Limitation on property taxes, one of the main sources of local revenue, usually spurs local governments to search for new taxes such as user fees, said Steven Gold, director of the Center for the Study of the States at the State University of New York-Albany.

And the measures often lead to a hard-to-detect erosion of services, Gold added. "Governments tend to reduce spending for things for which the consequences are not immediately obvious, like deferring maintenance and capital expenditures," he said.

When Prince George's County instituted TRIM, it was called the nation's most restrictive limit. County officials were unable to get the state to compensate for their loss of revenue because legislators considered TRIM a local problem. So the county went about finding new money elsewhere.

Prince George's County increased "just about every permit and license fee we have," said Janet Everett, a county revenue analyst. The county also increased its real estate transfer tax from 1 percent to 1.5 percent, doubled its hotel and motel tax and created a 5 percent energy tax on utility bills, Everett said.

Talbot County officials have likewise increased their piggyback tax on state income taxes from 35 percent to the maximum 50 percent.

Prince George's Glendening, never a supporter of TRIM, said the measure in its original form "was disastrous."

"For the first year-and-a-half there was legitimate waste-cutting," he said. "After three or four years, however, there were serious cuts and actual firings.

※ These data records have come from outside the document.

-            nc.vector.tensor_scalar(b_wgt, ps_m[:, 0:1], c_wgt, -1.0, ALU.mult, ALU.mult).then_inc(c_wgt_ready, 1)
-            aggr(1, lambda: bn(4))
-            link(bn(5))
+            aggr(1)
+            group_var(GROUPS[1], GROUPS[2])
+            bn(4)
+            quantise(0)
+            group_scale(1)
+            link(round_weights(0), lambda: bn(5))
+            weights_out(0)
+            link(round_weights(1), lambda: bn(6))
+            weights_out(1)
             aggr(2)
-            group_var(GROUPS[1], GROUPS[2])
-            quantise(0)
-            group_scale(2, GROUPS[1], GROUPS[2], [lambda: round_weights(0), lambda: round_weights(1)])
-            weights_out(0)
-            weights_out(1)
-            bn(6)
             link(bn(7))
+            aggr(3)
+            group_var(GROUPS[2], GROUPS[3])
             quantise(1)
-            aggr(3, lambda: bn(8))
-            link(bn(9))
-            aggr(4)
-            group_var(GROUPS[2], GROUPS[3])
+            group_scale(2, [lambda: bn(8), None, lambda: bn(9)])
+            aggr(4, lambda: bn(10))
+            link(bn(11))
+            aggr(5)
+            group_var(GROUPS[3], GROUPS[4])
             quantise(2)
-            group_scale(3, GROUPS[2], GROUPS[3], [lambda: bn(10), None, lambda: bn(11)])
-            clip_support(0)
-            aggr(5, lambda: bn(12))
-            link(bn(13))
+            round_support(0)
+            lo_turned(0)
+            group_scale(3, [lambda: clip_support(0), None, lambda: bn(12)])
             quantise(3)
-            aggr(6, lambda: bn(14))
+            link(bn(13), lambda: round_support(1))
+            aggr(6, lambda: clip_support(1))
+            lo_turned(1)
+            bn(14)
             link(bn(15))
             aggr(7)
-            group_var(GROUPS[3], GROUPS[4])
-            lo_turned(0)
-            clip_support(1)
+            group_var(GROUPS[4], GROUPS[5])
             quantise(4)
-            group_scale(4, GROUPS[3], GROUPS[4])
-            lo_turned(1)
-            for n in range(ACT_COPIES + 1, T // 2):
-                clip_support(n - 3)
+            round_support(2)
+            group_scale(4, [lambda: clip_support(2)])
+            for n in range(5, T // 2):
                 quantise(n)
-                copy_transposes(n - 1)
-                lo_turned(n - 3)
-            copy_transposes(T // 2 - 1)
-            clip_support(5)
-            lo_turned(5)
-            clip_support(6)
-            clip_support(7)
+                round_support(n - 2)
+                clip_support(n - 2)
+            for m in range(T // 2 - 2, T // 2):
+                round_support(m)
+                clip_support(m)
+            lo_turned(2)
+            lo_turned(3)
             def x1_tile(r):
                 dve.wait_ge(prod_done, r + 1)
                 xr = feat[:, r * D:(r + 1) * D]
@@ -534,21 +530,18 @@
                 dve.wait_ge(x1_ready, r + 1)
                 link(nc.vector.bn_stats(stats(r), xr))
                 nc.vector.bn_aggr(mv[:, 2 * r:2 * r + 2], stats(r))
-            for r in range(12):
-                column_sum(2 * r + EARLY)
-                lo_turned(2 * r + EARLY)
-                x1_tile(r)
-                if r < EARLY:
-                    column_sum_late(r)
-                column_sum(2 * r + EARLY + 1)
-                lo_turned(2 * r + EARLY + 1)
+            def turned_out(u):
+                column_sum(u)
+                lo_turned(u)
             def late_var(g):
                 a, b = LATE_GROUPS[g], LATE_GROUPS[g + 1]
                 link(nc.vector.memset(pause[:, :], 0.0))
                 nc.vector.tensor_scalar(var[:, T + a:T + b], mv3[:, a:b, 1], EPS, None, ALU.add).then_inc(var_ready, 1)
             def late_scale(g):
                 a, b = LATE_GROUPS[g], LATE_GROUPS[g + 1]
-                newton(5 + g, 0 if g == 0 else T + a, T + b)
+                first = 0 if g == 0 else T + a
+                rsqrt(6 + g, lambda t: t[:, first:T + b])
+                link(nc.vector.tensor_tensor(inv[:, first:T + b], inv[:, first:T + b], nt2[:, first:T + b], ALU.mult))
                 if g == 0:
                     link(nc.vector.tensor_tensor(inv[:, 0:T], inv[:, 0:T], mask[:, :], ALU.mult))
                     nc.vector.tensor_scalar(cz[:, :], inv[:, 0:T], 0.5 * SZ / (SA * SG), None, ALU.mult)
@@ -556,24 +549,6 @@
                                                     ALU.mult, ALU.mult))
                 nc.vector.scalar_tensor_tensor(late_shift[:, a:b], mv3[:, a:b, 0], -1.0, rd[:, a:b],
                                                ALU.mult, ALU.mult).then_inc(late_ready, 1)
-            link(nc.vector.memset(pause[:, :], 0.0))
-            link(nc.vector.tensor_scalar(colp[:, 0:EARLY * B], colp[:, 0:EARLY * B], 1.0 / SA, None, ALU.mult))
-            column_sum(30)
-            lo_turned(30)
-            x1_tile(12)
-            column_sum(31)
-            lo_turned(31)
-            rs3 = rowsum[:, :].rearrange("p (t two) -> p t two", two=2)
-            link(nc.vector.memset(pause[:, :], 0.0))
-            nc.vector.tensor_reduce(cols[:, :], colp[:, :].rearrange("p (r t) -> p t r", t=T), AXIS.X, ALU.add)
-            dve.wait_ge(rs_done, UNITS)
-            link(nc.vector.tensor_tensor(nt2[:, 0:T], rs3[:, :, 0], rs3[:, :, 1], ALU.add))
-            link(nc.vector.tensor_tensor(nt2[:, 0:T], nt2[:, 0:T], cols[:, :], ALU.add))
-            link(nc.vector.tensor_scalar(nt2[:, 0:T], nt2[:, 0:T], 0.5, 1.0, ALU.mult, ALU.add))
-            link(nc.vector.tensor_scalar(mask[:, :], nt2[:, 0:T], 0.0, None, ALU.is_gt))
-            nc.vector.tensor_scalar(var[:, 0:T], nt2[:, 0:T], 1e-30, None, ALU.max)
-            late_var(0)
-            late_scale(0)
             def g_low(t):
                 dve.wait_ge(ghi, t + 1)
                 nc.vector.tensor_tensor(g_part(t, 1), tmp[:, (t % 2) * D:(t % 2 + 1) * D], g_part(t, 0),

There simply was no alternative."

The effects of TRIM could have been worse had not the school-age population declined during the early years of the law, Glendening said. Still, he remembers the day in 1981 when 540 teaching positions were erased from the budget and 305 teachers were fired.

Margie Spirer, president of the 6,000-member Prince George's County Education Association, said the cuts went beyond personnel. Elementary art and music programs were canceled, junior varsity sports eliminated and class sizes increased. She said the county schools have never really recovered from TRIM, despite the 1984 amendment.

"We bled here. We are not bleeding anymore. We now allow for growth in our property taxes, but we have found that we can never catch up, we can never be better than we are today," Spirer said. "If you dream of a new program, you can't do it unless you cut someone else's program."

TRIM supporters respond that opponents often focus on only half the amendment's purpose: The issue is not just how much people pay in taxes but how the money is spent.

William Goodman, a former state senator who originally pushed TRIM, said money could be found for schools by making real cuts elsewhere in the county budget. "They kept all their toys and never looked at meaningful change. The classrooms didn't have to bear the brunt of it all," he said.

Goodman's counterpart in Talbot, Emery Hertelendy, said taxpayers revolted there only after county officials refused to heed demands that the government be streamlined.

"A big meeting in Talbot County is 15 people. We had a meeting {on tax rates} in 1978 on the second floor of the courthouse in Easton, and people filled every seat and lined the walls on all three sides . . . . People were angry," he said.

Secretary of State Kelly senses the same mood this year. "The real way to handle the process is not by referendum," he said. "Every four years you have the option of voting on whether government is doing what it is supposed to be doing. That's a better way to handle it."